Exercise prompt - I need the number of lines in the following entries that hold the word "mult", and no other text.

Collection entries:
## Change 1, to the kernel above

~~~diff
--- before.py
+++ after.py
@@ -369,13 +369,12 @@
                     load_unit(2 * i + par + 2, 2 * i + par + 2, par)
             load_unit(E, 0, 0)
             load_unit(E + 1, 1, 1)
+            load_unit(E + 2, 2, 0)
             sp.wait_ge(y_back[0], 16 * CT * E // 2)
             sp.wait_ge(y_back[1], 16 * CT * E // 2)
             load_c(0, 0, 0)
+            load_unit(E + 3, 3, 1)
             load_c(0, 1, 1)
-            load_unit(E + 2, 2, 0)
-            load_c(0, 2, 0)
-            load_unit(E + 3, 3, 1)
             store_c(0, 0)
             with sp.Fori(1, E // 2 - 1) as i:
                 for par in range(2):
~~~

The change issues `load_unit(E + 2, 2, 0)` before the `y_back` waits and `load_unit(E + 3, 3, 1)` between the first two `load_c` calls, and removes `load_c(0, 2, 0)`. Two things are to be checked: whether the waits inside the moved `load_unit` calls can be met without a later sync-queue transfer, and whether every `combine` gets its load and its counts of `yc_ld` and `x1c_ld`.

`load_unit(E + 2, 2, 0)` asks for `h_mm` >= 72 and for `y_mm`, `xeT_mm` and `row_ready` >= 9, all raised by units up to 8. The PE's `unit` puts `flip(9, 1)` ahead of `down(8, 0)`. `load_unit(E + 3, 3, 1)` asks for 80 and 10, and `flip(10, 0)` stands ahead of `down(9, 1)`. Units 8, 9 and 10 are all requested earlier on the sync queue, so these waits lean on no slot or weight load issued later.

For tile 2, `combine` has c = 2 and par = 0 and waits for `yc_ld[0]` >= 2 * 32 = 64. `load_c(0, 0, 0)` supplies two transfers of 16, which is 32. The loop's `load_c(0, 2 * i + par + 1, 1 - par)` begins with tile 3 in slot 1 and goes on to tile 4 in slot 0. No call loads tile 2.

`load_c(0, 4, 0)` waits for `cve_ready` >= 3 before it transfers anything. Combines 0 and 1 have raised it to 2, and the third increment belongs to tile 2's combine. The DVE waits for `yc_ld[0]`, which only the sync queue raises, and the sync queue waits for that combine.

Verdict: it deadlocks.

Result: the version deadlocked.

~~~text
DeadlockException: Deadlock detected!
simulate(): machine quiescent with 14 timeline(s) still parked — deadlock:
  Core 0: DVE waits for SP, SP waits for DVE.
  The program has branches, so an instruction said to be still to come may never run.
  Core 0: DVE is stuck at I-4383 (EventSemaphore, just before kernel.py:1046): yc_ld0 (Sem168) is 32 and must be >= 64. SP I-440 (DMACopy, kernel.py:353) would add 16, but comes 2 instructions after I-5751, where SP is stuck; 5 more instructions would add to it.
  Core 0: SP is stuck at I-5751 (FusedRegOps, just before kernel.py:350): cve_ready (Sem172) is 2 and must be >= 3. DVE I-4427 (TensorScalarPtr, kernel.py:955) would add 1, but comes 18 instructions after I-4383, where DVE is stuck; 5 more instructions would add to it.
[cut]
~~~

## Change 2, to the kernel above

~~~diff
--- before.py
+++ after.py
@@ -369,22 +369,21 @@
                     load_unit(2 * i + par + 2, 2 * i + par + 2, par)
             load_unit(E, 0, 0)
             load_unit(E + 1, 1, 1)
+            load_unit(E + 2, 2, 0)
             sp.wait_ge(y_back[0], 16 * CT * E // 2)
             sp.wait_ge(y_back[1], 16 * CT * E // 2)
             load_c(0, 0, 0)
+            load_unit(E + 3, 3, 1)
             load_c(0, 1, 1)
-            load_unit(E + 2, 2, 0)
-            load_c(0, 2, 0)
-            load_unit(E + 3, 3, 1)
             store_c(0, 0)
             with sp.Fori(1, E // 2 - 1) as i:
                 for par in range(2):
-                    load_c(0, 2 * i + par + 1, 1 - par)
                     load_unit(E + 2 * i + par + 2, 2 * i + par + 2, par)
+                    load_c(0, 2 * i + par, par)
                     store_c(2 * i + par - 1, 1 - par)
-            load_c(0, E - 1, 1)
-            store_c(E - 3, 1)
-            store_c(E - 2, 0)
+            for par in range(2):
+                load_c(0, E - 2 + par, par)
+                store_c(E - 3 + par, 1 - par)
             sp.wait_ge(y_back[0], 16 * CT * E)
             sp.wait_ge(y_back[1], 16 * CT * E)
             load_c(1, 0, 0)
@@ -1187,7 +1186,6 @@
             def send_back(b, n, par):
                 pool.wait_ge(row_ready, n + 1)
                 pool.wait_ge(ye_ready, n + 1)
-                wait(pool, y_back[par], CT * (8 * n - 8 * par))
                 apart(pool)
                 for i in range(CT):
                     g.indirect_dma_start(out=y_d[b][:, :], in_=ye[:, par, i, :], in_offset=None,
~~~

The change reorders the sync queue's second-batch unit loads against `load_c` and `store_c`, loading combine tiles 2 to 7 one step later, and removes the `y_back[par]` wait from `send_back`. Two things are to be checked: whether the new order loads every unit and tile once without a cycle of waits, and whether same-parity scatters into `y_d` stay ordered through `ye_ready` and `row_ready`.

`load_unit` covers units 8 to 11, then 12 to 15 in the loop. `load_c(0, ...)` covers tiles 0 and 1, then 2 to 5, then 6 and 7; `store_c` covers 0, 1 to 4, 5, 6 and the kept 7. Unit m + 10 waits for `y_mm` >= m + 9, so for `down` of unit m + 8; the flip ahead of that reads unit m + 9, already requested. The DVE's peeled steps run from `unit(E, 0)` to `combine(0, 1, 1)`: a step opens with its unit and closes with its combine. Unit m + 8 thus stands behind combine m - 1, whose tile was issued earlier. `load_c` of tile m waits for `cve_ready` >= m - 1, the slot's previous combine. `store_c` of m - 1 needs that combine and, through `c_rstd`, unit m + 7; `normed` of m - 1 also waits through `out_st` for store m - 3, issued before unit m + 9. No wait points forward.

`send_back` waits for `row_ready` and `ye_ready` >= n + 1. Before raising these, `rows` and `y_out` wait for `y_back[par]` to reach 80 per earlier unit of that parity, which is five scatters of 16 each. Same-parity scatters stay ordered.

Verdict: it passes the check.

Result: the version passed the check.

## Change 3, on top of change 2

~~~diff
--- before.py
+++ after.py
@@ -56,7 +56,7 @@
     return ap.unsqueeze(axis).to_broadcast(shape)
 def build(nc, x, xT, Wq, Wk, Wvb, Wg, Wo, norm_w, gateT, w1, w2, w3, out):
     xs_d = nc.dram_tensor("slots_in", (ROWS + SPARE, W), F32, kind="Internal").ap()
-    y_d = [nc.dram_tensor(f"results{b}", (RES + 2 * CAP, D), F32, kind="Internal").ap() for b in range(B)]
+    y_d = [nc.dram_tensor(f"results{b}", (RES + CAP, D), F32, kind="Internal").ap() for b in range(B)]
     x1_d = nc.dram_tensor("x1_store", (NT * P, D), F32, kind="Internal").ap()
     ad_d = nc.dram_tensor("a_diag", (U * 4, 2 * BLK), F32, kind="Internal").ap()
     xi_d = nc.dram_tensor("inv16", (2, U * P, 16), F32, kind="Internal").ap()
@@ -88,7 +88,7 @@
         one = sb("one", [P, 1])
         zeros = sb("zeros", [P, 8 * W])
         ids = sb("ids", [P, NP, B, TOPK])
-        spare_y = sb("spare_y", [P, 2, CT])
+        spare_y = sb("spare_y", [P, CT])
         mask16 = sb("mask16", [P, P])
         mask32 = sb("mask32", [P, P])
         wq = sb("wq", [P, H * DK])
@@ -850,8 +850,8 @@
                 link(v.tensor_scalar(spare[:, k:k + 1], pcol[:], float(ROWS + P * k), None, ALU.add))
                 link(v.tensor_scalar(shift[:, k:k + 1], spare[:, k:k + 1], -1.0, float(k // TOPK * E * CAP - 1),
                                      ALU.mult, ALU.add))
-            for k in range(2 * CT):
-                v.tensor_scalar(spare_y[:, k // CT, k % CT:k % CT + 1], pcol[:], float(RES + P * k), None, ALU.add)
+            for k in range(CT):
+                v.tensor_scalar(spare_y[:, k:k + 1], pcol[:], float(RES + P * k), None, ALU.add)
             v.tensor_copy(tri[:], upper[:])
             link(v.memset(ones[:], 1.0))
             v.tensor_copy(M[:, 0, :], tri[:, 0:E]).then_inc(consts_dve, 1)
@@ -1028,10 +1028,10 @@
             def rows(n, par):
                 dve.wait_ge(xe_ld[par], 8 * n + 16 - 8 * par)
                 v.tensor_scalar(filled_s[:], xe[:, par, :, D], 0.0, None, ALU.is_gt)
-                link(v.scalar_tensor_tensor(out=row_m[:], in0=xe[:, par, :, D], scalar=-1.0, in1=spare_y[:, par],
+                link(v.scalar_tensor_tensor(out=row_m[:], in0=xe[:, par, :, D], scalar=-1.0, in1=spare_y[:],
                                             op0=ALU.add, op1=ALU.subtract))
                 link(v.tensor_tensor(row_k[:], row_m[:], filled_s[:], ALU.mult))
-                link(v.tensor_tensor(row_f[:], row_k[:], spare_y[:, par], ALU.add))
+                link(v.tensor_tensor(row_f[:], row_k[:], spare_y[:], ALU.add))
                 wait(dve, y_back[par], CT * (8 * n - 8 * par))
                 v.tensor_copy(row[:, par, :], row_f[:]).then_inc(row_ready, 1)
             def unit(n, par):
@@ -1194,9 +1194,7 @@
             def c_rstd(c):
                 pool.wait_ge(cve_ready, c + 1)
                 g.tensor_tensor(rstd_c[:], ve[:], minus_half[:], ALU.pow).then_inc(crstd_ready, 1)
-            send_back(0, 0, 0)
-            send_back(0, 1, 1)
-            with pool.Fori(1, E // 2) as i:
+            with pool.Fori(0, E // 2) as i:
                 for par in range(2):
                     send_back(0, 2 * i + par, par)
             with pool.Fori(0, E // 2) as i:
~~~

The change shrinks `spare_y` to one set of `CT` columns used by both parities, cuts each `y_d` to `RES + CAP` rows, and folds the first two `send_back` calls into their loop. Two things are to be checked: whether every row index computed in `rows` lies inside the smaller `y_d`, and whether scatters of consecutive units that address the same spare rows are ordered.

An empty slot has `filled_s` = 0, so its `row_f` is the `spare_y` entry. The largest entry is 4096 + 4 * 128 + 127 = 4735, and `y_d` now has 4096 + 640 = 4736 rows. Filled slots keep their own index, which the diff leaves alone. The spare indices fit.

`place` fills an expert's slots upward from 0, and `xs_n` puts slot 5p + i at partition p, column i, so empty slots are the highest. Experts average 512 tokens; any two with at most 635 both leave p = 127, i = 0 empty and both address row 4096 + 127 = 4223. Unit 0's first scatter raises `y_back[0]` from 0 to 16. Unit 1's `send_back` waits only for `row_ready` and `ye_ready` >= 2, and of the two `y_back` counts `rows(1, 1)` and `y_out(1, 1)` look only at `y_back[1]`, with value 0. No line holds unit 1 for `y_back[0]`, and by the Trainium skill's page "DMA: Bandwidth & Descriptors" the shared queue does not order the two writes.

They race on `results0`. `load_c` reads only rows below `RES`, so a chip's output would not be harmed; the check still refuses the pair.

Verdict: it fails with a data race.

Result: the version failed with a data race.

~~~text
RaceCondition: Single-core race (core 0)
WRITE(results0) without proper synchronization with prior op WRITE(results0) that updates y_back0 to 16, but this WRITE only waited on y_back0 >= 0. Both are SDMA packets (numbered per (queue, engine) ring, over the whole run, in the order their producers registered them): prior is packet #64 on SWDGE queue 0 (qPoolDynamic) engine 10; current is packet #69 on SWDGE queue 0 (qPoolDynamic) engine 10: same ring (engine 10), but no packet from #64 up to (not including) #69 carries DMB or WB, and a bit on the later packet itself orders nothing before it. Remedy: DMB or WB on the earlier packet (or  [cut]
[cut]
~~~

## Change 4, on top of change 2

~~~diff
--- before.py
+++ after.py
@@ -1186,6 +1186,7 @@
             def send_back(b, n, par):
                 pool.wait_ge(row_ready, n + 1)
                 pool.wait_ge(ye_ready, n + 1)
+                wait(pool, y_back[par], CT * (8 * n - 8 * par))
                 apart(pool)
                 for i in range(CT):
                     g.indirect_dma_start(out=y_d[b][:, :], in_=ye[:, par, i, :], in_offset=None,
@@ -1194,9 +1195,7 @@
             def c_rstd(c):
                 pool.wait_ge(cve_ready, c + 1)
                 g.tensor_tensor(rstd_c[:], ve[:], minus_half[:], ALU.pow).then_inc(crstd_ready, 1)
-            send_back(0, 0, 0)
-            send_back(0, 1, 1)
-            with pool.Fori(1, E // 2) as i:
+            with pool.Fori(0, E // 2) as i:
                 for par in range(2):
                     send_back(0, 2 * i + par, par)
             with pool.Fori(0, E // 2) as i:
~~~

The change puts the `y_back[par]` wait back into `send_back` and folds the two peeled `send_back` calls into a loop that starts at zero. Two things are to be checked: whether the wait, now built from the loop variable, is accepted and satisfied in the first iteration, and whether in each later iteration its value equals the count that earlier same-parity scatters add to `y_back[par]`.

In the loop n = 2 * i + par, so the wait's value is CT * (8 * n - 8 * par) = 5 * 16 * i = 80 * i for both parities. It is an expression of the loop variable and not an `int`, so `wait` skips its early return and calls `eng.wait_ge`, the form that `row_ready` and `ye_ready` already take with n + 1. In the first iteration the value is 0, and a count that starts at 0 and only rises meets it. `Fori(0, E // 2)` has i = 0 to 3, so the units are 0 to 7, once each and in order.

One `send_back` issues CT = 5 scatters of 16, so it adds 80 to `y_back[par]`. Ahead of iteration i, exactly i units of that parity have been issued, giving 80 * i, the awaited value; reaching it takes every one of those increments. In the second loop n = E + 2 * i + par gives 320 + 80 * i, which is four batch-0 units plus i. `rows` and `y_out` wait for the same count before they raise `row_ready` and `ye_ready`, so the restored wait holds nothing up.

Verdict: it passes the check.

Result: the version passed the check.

Problem solution - 2